Chlamydia is one of the largest health problems across the globe, and each year 131 million people are infected worldwide
It can leave many infected by the sexually transmitted disease infertile, which is why it is hugely promising that researchers have conducted successful first clinical trials into a vaccine.
Researchers from Statens Serum Institute (SSI) and Imperial College London have published the results in scientific journal the Lancet Infectious Diseases.

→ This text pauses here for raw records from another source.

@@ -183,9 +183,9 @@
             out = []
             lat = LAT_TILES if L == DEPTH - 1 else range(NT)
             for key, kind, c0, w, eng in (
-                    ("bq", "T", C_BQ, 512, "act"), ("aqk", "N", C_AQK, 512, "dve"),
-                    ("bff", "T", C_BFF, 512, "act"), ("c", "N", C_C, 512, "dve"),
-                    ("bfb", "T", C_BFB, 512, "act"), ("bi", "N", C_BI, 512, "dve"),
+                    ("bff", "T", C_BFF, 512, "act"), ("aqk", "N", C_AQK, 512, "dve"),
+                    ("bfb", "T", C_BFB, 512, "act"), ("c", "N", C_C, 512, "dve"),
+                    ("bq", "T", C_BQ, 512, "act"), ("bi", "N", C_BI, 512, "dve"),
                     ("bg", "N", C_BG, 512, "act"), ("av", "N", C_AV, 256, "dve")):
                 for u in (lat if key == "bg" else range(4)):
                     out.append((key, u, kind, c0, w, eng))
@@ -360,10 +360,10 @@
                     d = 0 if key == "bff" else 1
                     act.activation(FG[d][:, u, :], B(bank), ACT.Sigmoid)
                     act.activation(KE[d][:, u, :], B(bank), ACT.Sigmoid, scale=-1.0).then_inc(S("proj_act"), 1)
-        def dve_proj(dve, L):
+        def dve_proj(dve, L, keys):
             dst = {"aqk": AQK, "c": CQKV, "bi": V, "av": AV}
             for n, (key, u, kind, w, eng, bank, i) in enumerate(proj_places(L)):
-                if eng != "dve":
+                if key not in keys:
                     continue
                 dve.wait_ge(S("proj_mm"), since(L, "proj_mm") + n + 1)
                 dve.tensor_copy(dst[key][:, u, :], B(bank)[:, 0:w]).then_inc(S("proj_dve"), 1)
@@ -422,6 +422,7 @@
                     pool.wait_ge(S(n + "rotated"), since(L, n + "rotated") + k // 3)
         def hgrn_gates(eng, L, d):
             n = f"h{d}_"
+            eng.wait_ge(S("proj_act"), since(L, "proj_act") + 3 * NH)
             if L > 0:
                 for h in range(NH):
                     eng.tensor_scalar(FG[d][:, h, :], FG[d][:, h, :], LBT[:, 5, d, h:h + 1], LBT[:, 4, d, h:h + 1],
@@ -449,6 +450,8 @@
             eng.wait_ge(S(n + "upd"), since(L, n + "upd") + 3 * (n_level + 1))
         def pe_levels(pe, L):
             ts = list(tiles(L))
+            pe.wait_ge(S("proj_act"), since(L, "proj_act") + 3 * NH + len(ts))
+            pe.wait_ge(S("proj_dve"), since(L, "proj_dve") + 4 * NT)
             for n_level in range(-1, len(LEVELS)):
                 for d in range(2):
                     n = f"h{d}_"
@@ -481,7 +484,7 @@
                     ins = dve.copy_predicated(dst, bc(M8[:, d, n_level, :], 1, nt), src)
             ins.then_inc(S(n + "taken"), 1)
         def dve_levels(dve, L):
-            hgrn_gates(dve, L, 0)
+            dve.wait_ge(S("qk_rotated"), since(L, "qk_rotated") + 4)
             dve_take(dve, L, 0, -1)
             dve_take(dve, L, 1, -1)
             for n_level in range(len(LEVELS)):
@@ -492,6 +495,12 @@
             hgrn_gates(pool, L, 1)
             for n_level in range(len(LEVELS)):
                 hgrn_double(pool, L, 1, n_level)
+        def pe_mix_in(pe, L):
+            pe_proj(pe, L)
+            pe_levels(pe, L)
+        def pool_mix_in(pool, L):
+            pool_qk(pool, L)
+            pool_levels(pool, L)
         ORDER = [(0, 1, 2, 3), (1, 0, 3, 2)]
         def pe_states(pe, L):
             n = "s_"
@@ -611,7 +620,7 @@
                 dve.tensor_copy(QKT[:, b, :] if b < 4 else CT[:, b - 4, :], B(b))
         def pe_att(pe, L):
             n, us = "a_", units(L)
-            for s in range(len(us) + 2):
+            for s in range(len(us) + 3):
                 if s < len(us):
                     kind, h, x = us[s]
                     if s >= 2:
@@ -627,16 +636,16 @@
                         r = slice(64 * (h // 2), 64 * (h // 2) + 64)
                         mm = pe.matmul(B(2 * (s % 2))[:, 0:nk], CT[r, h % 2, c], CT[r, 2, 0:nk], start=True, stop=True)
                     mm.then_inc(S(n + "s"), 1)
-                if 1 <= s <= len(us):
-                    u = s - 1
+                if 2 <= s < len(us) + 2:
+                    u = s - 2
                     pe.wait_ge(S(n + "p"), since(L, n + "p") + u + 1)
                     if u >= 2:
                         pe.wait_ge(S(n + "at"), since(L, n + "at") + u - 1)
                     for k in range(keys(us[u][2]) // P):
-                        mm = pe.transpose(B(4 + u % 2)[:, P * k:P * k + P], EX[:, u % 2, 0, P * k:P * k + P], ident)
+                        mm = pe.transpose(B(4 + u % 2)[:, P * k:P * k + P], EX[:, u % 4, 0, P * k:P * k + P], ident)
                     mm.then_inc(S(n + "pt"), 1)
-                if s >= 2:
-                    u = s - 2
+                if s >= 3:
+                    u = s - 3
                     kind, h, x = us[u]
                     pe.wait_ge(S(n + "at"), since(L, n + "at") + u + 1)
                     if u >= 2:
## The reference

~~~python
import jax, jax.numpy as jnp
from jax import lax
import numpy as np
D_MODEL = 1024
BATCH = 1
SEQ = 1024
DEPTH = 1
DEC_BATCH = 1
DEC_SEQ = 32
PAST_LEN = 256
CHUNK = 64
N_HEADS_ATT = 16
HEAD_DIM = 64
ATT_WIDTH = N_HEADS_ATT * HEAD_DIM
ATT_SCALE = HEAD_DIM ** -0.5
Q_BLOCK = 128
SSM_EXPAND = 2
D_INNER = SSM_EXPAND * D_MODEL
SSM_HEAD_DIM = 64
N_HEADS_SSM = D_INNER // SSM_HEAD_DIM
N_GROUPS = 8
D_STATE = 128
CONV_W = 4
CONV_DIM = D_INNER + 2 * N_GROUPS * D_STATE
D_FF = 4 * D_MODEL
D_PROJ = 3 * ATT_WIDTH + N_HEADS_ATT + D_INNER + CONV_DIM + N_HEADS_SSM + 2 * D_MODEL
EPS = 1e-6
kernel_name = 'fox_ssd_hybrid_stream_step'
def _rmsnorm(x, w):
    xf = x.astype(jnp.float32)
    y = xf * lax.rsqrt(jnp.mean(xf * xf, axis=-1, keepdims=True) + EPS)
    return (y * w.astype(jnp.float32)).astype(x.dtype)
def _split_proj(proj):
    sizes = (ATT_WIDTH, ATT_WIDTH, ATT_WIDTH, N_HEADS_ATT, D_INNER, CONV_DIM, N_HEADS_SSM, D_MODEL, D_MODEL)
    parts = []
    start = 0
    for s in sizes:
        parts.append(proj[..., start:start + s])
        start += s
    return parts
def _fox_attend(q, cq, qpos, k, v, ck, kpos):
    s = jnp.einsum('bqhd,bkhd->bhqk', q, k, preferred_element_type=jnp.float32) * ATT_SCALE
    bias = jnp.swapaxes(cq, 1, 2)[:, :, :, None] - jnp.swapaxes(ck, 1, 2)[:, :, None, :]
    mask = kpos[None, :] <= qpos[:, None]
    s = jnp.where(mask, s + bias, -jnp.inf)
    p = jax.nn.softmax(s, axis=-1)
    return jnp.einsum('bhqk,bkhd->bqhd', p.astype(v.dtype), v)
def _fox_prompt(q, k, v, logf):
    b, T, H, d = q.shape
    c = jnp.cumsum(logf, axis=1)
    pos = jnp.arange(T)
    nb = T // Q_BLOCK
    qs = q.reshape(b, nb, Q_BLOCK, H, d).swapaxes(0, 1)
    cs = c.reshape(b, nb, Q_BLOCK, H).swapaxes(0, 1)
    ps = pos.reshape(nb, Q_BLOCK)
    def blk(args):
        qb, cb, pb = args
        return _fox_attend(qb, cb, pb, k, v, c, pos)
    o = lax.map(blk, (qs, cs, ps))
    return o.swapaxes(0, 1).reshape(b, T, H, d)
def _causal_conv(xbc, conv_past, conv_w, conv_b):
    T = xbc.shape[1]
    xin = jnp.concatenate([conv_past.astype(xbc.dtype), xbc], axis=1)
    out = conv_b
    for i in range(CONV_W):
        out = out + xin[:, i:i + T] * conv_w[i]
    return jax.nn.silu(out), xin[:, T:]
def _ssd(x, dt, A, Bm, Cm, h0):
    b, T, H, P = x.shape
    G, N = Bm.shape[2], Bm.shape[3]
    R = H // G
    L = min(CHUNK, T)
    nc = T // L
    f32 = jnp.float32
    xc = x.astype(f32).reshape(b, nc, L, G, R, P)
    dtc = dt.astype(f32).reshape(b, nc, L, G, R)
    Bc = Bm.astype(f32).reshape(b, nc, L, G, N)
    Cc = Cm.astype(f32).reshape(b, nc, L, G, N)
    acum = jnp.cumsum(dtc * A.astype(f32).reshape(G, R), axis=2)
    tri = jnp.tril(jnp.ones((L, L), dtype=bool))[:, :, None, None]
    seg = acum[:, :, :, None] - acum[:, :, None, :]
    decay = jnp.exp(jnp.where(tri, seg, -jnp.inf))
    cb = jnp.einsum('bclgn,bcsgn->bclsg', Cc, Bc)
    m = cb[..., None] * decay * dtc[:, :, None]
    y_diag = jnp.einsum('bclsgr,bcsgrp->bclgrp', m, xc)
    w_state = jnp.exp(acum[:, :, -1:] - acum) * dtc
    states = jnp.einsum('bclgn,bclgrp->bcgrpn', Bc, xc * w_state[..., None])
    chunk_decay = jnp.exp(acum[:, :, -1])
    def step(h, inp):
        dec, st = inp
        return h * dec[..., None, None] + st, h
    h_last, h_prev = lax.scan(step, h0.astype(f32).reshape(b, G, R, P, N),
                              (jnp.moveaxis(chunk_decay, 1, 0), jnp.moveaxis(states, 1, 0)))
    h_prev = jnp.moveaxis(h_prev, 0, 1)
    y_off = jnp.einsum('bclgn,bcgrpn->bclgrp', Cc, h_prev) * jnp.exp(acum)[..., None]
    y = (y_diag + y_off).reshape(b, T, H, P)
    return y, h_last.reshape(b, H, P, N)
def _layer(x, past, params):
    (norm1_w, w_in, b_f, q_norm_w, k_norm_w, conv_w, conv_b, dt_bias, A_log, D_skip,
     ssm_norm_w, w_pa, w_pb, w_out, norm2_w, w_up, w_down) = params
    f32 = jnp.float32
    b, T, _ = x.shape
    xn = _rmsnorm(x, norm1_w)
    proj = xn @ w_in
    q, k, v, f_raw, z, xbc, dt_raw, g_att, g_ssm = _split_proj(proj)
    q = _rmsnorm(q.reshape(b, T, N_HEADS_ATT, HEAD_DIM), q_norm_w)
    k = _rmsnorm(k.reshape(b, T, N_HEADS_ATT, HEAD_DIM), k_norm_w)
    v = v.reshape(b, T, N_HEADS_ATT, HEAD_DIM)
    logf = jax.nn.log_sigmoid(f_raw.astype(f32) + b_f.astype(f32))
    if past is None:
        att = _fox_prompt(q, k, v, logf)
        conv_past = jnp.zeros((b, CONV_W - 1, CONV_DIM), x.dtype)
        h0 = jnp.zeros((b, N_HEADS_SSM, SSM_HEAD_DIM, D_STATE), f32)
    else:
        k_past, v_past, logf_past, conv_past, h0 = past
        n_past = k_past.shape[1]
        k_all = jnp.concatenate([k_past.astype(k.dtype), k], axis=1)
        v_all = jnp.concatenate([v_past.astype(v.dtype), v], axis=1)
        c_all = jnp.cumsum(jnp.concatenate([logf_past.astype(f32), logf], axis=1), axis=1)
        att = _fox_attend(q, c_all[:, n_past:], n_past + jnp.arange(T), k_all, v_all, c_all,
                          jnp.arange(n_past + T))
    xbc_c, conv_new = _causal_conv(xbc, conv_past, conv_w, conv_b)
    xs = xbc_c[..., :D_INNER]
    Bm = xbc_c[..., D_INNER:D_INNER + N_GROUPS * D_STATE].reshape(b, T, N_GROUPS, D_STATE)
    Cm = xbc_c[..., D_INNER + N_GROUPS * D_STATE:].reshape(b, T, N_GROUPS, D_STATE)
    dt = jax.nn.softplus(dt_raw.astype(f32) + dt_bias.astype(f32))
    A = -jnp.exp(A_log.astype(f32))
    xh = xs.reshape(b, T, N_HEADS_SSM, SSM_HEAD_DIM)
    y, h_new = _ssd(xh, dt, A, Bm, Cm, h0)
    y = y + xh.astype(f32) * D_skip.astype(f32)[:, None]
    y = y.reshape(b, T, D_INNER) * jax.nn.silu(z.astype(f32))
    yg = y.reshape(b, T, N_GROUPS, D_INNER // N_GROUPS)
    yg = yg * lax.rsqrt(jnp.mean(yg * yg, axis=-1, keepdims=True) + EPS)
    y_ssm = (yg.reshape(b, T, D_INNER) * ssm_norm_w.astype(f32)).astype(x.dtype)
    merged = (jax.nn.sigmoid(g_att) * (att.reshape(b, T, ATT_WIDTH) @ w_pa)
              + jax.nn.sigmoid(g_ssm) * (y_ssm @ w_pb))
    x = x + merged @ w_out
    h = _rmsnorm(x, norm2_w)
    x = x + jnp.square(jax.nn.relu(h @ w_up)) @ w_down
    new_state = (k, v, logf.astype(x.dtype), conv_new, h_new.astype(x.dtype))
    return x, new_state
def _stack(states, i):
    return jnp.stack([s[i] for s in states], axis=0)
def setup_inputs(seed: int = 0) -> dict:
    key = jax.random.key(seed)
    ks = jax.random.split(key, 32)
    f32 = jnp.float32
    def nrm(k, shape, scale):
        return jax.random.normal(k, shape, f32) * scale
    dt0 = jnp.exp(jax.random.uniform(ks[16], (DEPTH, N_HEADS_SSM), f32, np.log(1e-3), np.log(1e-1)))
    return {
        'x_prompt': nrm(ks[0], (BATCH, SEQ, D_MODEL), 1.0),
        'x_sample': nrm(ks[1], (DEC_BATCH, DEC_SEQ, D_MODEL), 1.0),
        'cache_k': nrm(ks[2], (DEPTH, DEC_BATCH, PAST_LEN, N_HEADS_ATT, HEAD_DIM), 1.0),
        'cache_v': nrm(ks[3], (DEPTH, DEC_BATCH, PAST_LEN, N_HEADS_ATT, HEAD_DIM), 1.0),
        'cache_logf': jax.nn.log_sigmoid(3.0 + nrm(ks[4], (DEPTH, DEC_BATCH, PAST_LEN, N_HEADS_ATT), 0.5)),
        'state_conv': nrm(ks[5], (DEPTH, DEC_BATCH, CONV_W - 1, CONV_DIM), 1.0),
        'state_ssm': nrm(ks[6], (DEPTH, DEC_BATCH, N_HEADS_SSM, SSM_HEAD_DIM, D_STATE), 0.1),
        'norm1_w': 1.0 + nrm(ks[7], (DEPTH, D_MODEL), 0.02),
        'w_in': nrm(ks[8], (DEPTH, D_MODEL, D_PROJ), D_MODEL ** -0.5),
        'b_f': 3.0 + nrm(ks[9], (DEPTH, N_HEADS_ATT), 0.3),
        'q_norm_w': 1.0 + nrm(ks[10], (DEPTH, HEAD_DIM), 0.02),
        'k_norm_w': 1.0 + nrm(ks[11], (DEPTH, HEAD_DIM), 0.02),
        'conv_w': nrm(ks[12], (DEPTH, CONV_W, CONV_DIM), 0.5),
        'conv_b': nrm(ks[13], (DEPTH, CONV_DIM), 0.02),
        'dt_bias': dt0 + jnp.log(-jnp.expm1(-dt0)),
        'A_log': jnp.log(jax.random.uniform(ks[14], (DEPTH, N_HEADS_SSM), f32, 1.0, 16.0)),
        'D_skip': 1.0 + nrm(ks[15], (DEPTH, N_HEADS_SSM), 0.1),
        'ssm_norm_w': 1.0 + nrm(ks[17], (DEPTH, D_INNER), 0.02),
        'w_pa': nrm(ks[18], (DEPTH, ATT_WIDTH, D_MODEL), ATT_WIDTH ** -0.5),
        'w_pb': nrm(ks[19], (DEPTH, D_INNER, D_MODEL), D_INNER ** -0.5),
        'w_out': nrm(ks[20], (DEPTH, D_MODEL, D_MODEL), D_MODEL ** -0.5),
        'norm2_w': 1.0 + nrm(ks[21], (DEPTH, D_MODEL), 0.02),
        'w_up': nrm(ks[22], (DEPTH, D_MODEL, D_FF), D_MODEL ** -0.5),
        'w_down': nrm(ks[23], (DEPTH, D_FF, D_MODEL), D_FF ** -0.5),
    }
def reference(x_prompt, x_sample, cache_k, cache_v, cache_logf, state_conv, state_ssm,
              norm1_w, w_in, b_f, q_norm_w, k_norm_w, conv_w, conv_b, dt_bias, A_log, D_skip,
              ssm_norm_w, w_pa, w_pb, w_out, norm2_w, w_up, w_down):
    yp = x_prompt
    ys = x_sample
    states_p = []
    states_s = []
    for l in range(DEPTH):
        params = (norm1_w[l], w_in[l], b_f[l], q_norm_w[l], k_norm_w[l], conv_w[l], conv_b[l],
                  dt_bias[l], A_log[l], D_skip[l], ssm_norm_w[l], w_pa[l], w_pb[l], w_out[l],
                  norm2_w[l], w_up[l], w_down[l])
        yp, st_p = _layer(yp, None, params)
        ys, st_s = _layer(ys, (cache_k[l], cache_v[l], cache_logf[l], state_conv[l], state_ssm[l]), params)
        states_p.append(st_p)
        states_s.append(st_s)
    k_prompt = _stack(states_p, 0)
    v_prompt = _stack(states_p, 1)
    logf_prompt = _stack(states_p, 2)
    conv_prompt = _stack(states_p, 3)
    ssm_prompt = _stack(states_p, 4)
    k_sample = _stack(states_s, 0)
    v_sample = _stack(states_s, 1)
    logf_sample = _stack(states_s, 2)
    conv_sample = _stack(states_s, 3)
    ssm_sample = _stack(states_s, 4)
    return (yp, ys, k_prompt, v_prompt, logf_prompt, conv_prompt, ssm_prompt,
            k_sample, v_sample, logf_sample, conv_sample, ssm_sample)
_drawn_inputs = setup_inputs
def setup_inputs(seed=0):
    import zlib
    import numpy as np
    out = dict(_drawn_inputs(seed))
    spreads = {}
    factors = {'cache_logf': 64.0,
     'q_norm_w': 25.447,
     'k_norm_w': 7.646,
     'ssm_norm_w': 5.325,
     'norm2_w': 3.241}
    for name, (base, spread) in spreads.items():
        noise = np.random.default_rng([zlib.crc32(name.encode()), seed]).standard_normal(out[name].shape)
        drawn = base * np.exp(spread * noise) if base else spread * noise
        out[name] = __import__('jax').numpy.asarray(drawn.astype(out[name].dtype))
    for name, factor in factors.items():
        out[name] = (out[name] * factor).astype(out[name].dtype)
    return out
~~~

Head of Department at SSI, Frank Follman, said: “The vaccine showed the exact immune response we had hoped for and which we have seen in our animal tests. The most important result is that we have seen protective antibodies against chlamydia in the genital tracts. Our initial trials show them preventing the chlamydia bacteria from penetrating the cells of the body. This means that we have come a lot closer to a vaccine against chlamydia.”
Difficult to attack
The project started in 2004 and was in part funded by EU’s seventh framework programme and Innovation fund Denmark.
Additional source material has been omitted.